On 26/08/2024 11:40, Nico Pache wrote:
quoted
On Tue, Jul 30, 2024 at 4:37 PM Nico Pache [off-list ref] wrote:
quoted
Hi Zi Yan,
On Mon, Jul 29, 2024 at 7:26 PM Zi Yan [off-list ref] wrote:
quoted
+Kirill

On 29 Jul 2024, at 18:27, Nico Pache wrote:
quoted
We've seen cases were customers switching from RHEL7 to RHEL8 see a
significant increase in the memory footprint for the same workloads.

Through our investigations we found that a large contributing factor to
the increase in RSS was an increase in THP usage.
Any knob is changed from RHEL7 to RHEL8 to cause more THP usage?
IIRC, most of the systems tuning is the same. We attributed the
increase in THP usage to a combination of improvements in the kernel,
and improvements in the libraries (better alignments). That allowed
THP allocations to succeed at a higher rate. I can go back and confirm
this tomorrow though.
quoted
quoted
For workloads like MySQL, or when using allocators like jemalloc, it is
often recommended to set /transparent_hugepages/enabled=never. This is
in part due to performance degradations and increased memory waste.

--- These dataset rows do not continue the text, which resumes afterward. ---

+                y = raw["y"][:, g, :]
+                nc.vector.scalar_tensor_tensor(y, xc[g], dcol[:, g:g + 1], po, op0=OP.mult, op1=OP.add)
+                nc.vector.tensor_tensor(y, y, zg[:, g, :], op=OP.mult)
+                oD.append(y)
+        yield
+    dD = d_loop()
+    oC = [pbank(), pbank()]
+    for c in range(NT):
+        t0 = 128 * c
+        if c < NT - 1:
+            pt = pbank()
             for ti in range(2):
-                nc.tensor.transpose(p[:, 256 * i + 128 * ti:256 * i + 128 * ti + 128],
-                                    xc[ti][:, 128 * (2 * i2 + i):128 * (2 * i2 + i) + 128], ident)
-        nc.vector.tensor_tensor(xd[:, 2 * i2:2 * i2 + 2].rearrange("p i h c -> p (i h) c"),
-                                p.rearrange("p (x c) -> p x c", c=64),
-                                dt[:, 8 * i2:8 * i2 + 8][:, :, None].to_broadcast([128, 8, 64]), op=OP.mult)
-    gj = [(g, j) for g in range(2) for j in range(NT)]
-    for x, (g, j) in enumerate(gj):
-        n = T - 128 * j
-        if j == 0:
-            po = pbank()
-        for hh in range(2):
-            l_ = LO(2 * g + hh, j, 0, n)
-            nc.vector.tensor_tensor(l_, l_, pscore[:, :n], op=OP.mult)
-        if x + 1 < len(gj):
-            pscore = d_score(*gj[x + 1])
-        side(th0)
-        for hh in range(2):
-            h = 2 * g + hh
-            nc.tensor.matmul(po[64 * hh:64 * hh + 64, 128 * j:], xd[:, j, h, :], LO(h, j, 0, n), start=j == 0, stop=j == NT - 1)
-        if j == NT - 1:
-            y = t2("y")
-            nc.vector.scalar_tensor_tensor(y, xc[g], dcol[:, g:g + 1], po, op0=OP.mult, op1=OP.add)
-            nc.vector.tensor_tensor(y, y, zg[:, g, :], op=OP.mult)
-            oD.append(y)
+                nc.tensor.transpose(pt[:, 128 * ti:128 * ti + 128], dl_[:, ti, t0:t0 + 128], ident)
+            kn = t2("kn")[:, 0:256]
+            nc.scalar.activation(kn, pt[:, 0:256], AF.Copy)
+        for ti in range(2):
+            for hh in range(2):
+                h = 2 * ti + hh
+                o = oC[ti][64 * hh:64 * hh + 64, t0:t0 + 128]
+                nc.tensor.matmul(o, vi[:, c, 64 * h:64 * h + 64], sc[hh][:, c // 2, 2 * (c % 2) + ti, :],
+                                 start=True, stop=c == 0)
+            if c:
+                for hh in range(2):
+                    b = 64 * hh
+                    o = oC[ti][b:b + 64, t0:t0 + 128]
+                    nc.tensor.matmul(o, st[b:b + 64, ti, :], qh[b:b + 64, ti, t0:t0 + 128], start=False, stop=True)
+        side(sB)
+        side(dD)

This series introduces enabled=defer, this setting acts as a middle
ground between always and madvise. If the mapping is MADV_HUGEPAGE, the
page fault handler will act normally, making a hugepage if possible. If
the allocation is not MADV_HUGEPAGE, then the page fault handler will
default to the base size allocation. The caveat is that khugepaged can
still operate on pages thats not MADV_HUGEPAGE.
Why? If user does not explicitly want huge page, why bother providing huge
pages? Wouldn't it increase memory footprint?
So we have "always", which will always try to allocate a THP when it
can. This setting gives good performance in a lot of conditions, but
tends to waste memory. Additionally applications DON'T need to be
modified to take advantage of THPs.

We have "madvise" which will only satisfy allocations that are
MADV_HUGEPAGE, this gives you granular control, and a lot of times
these madvises come from libraries. Unlike "always" you DO need to
modify your application if you want to use THPs.

Then we have "never", which of course, never allocates THPs.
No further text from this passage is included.